Metastatic castration-resistant prostate cancer primarily affects elderly men. In this post hoc analysis we investigated the safety and efficacy of abiraterone acetate in elderly (≥75 years) and younger (<75 years) patient subgroups at the prespecified interim analysis (55% of total overall survival [OS] events) for the COU-AA-302 trial.

Patients were stratified and randomized 1:1 to abiraterone acetate 1,000 mg plus prednisone/prednisolone 5 mg bid (abiraterone-prednisone) vs placebo plus prednisone/prednisolone 5 mg bid (prednisone alone). Co-primary end points were radiographic progression-free survival (rPFS) and OS. Median time to event and hazard ratio (HR) were estimated using Kaplan-Meier method and Cox model, respectively.

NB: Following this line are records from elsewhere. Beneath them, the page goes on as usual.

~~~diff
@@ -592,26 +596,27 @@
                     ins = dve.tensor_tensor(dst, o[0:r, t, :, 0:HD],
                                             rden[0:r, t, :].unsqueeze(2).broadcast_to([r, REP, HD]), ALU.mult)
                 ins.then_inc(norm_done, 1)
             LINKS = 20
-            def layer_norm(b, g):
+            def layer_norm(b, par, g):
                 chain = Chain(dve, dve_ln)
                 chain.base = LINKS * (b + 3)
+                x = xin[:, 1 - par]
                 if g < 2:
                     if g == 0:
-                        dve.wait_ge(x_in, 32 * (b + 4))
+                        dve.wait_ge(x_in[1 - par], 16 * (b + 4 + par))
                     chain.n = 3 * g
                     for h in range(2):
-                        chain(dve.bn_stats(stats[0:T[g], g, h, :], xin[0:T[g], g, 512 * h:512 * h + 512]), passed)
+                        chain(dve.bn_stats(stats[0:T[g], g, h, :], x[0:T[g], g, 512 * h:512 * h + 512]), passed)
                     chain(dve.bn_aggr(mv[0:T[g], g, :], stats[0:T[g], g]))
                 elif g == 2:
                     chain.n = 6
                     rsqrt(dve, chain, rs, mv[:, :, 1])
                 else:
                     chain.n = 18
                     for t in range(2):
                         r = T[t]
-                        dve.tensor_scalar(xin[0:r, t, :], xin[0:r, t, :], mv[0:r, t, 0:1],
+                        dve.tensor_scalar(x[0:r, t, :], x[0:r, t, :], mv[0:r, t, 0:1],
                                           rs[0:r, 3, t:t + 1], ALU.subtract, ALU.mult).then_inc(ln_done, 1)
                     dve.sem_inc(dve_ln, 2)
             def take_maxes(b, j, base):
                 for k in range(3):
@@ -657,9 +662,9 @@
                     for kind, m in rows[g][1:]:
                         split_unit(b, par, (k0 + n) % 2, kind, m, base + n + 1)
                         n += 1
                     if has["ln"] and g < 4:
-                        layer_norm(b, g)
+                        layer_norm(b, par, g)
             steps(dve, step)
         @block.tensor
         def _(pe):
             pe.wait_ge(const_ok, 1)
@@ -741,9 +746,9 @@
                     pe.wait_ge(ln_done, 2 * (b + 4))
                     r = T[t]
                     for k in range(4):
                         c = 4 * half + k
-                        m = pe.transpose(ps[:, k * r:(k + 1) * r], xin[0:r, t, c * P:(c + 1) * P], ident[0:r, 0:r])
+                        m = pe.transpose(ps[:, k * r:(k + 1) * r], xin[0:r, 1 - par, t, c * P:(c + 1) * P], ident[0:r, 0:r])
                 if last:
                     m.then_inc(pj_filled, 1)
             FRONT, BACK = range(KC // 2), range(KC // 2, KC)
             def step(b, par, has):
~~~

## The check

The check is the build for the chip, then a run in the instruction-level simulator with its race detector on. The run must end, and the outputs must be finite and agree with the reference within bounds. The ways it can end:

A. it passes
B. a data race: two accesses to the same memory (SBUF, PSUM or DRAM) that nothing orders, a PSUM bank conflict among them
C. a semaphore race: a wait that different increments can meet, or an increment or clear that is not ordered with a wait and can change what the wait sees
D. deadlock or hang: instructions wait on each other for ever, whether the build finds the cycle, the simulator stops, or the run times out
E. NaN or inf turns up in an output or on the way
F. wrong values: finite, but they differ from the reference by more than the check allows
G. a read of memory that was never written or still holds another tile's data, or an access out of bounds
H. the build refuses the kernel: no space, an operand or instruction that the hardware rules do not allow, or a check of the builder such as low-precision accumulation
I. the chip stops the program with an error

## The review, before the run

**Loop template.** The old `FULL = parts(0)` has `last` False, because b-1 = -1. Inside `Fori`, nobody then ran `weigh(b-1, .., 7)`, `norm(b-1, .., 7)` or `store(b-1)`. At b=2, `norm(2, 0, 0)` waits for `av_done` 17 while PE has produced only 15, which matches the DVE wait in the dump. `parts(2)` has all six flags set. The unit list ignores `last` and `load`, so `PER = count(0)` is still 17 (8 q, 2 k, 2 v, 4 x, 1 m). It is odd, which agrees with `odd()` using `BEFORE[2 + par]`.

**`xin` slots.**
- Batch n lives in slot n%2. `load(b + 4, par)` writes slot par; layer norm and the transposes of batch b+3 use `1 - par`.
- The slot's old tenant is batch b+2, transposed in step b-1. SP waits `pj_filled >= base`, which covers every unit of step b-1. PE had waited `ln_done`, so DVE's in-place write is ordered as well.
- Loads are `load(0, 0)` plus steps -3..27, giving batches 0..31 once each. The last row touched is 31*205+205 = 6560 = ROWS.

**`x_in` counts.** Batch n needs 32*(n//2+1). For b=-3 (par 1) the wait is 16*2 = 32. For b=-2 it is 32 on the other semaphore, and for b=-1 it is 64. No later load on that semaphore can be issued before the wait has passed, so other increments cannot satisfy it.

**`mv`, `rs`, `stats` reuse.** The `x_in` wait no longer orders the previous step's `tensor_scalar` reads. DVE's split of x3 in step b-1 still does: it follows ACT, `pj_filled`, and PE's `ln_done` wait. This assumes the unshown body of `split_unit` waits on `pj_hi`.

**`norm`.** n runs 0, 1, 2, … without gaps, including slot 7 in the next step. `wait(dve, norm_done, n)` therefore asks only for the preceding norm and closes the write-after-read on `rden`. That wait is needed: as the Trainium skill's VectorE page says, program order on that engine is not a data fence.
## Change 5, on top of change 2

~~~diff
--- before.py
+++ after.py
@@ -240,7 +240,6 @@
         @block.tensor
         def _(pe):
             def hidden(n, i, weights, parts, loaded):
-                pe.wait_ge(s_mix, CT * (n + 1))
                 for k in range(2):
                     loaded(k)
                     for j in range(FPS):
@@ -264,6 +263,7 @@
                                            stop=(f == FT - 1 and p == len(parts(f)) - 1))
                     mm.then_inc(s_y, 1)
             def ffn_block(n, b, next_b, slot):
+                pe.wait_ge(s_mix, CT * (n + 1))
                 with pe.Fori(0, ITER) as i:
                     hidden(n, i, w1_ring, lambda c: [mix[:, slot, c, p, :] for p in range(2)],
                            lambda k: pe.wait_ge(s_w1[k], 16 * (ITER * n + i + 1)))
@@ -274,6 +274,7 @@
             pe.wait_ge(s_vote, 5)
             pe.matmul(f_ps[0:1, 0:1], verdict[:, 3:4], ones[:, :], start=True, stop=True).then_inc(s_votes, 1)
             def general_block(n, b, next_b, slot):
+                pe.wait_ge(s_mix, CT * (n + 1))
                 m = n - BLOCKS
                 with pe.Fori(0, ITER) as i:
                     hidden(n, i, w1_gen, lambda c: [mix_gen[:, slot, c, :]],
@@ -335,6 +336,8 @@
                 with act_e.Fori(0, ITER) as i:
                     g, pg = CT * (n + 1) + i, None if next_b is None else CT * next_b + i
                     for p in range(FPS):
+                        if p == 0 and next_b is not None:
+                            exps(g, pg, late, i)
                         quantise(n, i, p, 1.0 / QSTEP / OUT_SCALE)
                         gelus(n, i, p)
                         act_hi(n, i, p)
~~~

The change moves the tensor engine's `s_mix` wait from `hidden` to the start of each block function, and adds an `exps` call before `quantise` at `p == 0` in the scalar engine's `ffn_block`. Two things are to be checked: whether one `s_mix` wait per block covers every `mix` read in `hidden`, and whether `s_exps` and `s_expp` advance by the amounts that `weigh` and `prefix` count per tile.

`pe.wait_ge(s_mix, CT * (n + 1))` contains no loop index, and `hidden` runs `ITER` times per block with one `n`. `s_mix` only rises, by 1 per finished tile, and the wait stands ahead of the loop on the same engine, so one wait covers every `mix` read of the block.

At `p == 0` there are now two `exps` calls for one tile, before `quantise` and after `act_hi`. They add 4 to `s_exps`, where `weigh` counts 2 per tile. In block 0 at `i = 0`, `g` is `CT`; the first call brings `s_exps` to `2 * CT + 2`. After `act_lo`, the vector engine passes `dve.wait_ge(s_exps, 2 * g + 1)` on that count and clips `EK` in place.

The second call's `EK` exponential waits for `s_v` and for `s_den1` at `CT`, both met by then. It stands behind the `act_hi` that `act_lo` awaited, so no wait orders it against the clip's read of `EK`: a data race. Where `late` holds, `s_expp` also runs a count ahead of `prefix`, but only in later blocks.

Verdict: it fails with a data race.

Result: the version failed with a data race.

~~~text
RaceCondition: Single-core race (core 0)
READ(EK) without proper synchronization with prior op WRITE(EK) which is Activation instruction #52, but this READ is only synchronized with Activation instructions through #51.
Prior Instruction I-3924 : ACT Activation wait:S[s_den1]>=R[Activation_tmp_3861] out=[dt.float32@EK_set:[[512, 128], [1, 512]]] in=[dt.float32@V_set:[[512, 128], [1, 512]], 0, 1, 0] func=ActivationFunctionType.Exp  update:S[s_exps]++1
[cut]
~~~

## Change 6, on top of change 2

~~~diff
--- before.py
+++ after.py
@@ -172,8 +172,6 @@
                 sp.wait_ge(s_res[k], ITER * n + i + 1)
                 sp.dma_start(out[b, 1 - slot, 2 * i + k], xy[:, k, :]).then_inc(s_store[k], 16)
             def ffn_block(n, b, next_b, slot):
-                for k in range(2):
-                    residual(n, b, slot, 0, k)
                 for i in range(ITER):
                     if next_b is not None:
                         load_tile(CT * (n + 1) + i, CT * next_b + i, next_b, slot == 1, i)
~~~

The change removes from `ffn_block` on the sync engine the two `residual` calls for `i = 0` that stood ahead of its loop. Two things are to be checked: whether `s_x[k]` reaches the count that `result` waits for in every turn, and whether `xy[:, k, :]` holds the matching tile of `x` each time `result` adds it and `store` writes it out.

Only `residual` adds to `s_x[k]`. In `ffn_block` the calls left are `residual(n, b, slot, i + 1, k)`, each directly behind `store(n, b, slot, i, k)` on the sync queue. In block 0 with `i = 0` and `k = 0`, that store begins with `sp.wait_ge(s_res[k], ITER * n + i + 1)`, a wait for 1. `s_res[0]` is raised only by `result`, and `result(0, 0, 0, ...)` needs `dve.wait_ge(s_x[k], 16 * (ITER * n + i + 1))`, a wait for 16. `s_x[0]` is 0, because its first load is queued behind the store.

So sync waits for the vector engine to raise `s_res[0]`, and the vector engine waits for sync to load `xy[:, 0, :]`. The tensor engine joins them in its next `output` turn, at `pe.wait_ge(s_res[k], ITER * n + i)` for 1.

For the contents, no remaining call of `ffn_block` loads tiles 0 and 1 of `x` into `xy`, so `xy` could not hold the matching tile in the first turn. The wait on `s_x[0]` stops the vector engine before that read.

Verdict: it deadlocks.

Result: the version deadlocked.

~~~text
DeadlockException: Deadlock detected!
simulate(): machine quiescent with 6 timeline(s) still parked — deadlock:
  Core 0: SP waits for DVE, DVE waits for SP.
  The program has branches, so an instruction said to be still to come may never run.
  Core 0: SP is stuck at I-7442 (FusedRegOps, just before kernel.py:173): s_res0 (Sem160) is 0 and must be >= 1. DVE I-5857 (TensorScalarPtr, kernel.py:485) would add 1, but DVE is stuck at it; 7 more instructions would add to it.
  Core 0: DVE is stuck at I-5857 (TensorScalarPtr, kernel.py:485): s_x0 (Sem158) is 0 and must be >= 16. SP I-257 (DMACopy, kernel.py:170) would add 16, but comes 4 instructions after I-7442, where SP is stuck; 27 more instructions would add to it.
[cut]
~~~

Elderly patients (n=350) treated with abiraterone-prednisone had significant improvements in OS and rPFS vs prednisone alone (HR=0.71 [95% CI 0.53-0.96] and HR=0.63 [95% CI 0.48-0.83], respectively), similar to younger patients (n=738, HR=0.81 [95% CI 0.63-1.03] and HR=0.49 [95% CI 0.40-0.59], respectively). All secondary end points favored the abiraterone-prednisone arm for both age subgroups. Specific adverse events with abiraterone-prednisone were similar between age subgroups. Elderly patients in both treatment arms had higher rates of fluid retention and cardiac disorders than younger patients, although rates of dose reduction or treatment interruptions due to adverse events were low in both age subgroups.

Abiraterone acetate demonstrated clinical benefit and was well tolerated in both elderly and younger men with chemotherapy-naïve metastatic castration-resistant prostate cancer, thus supporting it as a treatment option for elderly patients who may not tolerate other therapies with greater toxicity. ClinicalTrials.gov: NCT00887198.